Ну, разве это третий эшелон? Вот поэтому глаза у таких профессионалов всегда печальные, лица смазанные, а движения точные, хоть и порывистые.
Всё это пришло мне в голову немедленно, как только я вышел из машины и увидел съемочную группу. Мне о них всё известно от старины Бобовского и еще от одного нашего с ним старого приятеля, Димки Пустого. Вот уж, кто отлично знает утомительную стряпню на этой кухне… Они в этом густом бульоне целую жизнь варятся.

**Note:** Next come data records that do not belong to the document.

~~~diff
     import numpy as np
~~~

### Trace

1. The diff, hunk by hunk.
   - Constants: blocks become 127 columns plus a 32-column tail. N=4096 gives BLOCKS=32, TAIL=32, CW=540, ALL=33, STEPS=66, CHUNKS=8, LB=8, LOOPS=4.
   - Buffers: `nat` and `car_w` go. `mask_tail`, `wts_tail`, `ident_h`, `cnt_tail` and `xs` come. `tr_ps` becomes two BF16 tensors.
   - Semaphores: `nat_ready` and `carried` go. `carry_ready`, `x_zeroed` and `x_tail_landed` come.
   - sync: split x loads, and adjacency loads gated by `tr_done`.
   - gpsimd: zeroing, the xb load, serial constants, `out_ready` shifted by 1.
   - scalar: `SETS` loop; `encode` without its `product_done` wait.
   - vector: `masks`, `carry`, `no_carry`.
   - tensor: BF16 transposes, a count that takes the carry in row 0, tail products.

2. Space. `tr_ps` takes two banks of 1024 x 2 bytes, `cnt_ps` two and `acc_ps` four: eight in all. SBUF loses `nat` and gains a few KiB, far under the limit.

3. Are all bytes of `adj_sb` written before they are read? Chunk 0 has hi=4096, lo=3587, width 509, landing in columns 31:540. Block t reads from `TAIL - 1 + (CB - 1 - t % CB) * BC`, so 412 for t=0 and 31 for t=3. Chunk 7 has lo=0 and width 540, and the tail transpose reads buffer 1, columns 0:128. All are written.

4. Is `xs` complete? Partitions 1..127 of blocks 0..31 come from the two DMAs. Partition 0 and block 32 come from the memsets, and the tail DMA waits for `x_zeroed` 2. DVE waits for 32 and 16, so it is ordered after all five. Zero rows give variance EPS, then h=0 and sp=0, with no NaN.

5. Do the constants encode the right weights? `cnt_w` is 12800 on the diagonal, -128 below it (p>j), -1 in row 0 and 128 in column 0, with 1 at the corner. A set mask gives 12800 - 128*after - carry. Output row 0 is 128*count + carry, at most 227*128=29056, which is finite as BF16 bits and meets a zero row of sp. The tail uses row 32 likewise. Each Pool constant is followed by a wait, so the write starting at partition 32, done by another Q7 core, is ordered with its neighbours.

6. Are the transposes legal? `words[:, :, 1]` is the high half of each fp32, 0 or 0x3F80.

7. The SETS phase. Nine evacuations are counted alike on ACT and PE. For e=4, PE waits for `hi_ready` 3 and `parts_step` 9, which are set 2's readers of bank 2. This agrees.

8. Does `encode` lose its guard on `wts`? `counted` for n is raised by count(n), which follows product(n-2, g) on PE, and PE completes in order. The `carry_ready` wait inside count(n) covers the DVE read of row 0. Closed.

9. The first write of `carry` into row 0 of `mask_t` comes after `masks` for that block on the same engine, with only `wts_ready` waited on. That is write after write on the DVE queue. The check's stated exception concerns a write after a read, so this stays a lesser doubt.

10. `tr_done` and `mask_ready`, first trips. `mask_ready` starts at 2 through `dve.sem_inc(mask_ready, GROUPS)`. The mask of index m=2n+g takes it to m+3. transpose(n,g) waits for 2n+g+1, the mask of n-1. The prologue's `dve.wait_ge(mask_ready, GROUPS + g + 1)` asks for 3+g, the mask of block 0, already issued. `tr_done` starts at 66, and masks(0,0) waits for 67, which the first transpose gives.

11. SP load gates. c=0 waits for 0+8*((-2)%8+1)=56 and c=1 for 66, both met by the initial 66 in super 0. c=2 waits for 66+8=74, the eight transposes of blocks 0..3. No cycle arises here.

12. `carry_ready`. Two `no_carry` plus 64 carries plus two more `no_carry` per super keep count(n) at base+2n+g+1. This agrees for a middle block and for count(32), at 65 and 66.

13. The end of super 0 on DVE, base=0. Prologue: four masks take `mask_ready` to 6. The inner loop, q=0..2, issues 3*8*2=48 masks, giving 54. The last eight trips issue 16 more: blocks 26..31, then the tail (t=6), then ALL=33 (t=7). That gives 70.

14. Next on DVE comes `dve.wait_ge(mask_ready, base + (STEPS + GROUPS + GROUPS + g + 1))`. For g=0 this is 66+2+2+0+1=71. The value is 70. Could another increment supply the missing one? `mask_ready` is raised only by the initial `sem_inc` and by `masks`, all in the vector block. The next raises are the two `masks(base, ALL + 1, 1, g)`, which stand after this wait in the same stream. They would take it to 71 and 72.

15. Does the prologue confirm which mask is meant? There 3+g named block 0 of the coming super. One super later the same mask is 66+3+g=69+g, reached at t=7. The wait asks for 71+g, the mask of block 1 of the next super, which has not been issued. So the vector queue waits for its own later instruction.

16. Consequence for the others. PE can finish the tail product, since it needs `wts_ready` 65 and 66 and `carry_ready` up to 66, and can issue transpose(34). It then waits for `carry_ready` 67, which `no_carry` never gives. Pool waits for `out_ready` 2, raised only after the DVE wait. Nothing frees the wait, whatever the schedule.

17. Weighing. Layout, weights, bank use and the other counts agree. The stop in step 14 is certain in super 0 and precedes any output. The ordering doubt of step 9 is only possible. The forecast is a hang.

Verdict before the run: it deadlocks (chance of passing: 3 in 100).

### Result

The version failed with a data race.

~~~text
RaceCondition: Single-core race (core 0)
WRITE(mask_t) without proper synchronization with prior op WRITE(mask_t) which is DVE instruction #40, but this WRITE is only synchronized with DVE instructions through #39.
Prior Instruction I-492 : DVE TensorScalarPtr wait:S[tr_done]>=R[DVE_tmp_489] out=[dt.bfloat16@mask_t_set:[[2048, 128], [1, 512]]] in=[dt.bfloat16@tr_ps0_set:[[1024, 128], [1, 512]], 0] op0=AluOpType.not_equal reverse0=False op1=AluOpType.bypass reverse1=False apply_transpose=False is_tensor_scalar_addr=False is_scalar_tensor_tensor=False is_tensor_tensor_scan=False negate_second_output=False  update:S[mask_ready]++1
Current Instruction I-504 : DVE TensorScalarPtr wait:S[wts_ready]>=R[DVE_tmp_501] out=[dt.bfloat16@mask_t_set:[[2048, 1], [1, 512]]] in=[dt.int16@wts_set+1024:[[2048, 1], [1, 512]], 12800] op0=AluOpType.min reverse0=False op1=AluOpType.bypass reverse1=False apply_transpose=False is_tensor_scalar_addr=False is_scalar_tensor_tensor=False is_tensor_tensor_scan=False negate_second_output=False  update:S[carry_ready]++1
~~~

Алла Домнина видит меня и лучезарно улыбается, приветливо машет рукой.
«А мы уже поснимали! – кричит она мне. – Раньше вас приехали. Идите к нам на работу – научим оперативности».
Я ворчу себе под нос что-то о Пехотине, который, видимо, прежде чем начать искать меня, нашел компанию Бобовского. А я, между прочим, нашелся сам. То есть меня он выдрал из сна, но нашелся-то я все-таки сам. Уже давно!
Захожу в подъезд, смотрю наверх и начинаю подниматься пешком, а не на лифте. Это – чтобы успокоиться.
Над распростертым около двери своей квартиры телом Олега Павлера склонился молодой судебный медик, рядом сидит почти юная следователь из местной прокуратуры и растерянно стоят трое молодых местных оперативника.
«Ну, что вы тут выстроились! – ору я на своих коллег. – Весь дом уже обзвонили, обегали, опросили? Поквартирный обход был?»
Они одновременно кивают.
«Никто ничего не видел, – отвечает один из них, среднего росточка паренек с лицом рязанского крестьянина начала двадцатого столетия. – Честное слово, Максим Игоревич!»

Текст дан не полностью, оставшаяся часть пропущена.